Predictors of rectal tolerance observed in a dose-escalated phase 1-2 trial of stereotactic body radiation therapy for prostate cancer.

PURPOSE: To convey the occurrence of isolated cases of severe rectal toxicity at the highest dose level tested in 5-fraction stereotactic body radiation therapy (SBRT) for localized prostate cancer; and to rationally test potential causal mechanisms to guide future studies and experiments to aid in mitigating or altogether avoiding such severe bowel injury. METHODS AND MATERIALS: Clinical and treatment planning data were analyzed from 91 patients enrolled from 2006 to 2011 on a dose-escalation (45, 47.5, and 50 Gy in 5 fractions) phase 1/2 clinical study of SBRT for localized prostate cancer. RESULTS: At the highest dose level, 6.6% of patients treated (6 of 91) developed high-grade rectal toxicity, 5 of whom required colostomy.
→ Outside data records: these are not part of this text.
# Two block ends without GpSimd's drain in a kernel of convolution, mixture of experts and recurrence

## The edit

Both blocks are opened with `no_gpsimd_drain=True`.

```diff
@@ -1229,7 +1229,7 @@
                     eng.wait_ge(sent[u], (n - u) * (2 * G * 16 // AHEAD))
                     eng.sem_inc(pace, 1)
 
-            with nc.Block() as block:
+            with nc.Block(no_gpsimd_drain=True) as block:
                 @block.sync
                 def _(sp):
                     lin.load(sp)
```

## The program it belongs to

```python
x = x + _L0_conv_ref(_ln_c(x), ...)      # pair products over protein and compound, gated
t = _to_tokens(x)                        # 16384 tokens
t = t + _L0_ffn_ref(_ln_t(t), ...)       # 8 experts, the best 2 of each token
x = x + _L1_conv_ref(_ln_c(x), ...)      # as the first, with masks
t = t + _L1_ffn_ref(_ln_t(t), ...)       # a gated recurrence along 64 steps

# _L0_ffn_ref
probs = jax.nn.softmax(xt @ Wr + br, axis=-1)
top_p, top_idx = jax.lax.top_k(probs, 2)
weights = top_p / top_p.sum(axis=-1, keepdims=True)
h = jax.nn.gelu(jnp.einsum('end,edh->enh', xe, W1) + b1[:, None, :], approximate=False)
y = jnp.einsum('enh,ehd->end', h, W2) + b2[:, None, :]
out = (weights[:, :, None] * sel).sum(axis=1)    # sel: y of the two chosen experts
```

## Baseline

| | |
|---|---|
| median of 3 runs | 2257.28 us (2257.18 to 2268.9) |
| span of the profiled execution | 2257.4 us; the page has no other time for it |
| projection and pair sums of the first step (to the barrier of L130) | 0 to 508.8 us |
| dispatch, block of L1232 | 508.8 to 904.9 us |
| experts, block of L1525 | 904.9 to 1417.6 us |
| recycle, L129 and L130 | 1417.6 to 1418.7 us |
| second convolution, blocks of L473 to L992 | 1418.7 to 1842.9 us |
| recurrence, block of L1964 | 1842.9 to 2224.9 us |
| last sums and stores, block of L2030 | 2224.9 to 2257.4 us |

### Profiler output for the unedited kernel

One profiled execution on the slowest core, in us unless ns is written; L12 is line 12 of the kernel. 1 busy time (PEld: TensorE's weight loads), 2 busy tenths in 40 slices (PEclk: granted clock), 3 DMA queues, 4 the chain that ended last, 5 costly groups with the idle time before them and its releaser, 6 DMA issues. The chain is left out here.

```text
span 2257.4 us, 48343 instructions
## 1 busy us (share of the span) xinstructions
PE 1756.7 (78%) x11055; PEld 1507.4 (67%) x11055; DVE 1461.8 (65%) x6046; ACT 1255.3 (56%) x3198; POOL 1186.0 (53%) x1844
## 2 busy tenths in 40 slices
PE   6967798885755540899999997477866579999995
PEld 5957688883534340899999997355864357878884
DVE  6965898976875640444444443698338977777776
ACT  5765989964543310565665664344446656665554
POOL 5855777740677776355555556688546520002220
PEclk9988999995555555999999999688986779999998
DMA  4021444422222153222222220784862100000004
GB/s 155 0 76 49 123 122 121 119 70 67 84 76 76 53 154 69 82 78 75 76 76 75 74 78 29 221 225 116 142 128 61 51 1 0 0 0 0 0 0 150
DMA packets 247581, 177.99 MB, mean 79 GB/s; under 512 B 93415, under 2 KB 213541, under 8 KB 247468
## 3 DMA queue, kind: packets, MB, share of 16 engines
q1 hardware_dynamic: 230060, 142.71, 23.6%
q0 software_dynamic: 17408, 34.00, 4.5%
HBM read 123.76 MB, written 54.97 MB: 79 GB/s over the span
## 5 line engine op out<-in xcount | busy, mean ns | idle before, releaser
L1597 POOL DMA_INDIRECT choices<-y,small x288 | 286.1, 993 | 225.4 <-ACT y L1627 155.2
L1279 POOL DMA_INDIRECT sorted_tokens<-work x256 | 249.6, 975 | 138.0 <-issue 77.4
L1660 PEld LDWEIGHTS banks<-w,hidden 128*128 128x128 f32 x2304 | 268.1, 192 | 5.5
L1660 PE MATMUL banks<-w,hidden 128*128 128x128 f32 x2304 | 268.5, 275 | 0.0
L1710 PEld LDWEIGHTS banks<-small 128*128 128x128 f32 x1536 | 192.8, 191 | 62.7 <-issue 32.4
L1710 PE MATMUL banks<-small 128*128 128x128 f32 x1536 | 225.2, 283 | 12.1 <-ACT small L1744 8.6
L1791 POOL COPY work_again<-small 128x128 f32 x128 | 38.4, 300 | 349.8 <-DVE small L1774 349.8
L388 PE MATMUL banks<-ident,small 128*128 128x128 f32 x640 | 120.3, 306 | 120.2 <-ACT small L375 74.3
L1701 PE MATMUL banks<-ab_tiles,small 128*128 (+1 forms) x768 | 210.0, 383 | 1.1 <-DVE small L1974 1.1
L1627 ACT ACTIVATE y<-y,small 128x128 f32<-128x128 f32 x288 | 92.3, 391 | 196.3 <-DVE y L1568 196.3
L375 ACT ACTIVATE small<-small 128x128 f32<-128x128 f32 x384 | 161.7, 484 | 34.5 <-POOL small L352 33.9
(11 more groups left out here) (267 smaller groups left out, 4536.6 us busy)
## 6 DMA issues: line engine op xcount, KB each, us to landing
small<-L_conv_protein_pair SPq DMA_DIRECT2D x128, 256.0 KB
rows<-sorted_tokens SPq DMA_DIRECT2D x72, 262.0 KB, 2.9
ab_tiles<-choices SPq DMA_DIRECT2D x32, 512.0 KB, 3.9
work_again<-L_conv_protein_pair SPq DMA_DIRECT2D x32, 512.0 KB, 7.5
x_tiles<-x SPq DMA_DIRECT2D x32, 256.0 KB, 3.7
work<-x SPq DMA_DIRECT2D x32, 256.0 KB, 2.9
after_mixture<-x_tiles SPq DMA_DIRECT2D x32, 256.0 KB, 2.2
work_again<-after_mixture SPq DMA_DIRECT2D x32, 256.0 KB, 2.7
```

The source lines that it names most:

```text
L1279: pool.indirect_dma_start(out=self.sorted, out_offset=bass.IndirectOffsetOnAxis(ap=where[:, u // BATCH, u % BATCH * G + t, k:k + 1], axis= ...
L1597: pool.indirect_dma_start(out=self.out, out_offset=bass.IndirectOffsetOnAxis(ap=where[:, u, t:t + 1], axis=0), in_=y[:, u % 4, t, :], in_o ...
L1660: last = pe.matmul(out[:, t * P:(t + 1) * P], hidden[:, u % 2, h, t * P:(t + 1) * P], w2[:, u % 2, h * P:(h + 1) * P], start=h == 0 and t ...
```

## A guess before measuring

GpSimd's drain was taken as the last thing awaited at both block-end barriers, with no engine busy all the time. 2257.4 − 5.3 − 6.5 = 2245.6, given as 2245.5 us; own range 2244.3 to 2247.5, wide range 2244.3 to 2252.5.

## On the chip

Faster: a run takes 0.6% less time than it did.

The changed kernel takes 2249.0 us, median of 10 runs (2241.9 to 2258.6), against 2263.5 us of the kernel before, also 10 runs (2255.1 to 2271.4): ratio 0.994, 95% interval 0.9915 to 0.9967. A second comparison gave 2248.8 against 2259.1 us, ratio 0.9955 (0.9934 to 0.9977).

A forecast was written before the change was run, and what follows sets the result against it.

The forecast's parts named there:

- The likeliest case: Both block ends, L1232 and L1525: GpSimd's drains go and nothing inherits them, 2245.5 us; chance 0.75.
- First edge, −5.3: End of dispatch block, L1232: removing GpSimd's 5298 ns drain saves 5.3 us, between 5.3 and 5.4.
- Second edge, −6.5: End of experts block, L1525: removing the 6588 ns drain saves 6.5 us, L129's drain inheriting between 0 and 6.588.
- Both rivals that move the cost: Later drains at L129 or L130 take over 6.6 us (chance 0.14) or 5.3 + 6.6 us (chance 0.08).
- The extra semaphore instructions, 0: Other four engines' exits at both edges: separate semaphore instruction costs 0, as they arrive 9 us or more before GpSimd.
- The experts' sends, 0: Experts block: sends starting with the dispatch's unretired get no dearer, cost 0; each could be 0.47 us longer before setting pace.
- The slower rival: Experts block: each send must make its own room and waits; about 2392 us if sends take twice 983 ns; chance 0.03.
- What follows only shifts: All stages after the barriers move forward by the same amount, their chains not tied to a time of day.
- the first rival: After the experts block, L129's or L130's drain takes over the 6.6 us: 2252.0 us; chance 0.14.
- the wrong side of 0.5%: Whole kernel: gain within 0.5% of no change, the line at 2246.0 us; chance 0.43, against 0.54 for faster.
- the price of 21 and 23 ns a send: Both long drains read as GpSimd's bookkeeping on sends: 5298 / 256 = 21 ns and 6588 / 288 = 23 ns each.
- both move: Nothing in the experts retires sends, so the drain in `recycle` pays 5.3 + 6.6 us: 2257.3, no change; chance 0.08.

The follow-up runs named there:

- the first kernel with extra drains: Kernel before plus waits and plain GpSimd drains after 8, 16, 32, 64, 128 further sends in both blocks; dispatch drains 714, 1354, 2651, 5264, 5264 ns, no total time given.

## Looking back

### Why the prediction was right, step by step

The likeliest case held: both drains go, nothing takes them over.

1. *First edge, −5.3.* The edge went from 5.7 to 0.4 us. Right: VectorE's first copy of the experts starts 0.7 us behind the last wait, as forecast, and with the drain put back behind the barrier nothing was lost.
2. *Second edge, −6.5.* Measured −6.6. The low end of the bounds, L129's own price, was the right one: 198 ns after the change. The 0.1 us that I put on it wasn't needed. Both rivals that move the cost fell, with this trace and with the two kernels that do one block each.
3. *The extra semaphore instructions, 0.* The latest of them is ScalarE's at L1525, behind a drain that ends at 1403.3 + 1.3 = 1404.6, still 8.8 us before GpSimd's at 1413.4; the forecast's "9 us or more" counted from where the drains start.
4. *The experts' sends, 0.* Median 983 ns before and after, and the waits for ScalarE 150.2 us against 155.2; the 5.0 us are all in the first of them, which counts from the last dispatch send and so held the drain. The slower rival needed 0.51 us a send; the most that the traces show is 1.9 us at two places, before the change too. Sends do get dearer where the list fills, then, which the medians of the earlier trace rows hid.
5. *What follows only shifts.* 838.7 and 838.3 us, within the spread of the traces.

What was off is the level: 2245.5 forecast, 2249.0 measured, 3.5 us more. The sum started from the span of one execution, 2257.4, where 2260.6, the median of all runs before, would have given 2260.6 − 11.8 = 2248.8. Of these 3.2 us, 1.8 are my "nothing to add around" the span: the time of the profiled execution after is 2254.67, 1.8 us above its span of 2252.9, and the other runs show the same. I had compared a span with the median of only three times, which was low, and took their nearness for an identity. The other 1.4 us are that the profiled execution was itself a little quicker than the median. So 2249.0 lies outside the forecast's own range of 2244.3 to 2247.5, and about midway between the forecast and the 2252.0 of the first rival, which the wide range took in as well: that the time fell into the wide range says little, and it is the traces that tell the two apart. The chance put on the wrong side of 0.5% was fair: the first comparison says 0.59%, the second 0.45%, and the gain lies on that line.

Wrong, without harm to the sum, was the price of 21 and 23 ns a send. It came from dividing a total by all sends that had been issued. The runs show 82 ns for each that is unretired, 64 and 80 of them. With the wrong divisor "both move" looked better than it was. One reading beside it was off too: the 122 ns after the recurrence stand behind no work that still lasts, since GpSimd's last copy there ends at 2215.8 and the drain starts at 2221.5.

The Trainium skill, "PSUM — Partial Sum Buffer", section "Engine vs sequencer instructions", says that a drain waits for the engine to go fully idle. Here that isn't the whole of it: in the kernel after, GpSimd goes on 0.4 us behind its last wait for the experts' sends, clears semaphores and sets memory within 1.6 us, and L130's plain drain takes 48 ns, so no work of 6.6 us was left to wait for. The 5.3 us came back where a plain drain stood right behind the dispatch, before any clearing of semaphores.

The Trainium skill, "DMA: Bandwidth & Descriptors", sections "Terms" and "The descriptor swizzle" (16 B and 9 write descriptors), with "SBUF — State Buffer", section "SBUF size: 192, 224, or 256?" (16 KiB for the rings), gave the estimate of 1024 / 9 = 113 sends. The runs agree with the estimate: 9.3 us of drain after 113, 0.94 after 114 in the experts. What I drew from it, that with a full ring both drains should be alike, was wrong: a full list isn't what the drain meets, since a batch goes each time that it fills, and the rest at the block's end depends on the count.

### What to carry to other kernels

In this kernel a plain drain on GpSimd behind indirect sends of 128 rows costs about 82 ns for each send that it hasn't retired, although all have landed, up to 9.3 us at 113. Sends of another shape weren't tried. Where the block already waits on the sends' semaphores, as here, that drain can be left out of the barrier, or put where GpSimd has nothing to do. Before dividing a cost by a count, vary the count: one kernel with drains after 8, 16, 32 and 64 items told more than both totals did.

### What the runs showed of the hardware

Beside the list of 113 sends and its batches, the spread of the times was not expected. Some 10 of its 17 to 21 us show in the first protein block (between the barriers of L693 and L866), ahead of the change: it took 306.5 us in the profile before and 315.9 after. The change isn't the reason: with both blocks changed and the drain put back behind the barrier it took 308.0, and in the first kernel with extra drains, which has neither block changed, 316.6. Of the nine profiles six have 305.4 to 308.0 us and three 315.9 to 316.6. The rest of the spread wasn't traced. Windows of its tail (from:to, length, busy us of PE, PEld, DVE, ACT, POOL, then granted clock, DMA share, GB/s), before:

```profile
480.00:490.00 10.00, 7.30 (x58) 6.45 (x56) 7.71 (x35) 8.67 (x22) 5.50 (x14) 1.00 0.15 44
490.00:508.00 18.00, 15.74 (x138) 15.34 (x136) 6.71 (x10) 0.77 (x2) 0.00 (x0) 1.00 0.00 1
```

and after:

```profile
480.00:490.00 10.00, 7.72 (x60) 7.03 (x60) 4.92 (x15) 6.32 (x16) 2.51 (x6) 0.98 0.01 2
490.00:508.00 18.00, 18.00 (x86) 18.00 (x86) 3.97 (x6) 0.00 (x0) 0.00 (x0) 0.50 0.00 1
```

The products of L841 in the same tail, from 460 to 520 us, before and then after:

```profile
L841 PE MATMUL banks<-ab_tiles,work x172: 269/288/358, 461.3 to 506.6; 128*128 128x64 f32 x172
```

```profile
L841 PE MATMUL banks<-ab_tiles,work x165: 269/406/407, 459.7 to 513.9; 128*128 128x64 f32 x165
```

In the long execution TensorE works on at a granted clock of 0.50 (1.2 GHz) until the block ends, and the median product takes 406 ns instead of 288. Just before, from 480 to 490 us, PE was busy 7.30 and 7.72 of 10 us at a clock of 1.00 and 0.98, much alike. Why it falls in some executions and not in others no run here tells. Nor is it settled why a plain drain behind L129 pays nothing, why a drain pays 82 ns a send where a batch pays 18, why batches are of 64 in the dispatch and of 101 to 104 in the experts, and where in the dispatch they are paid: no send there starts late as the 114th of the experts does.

Grade 3+ delayed rectal toxicity was strongly correlated with volume of rectal wall receiving 50 Gy >3 cm(3) (P<.0001), and treatment of >35% circumference of rectal wall to 39 Gy (P=.003). Grade 2+ acute rectal toxicity was significantly correlated with treatment of >50% circumference of rectal wall to 24 Gy (P=.010). CONCLUSION: Caution is advised when considering high-dose SBRT for treatment of tumors near bowel structures, including prostate cancer. Threshold dose constraints developed from physiologic principles are defined, and if respected can minimize risk of severe rectal toxicity.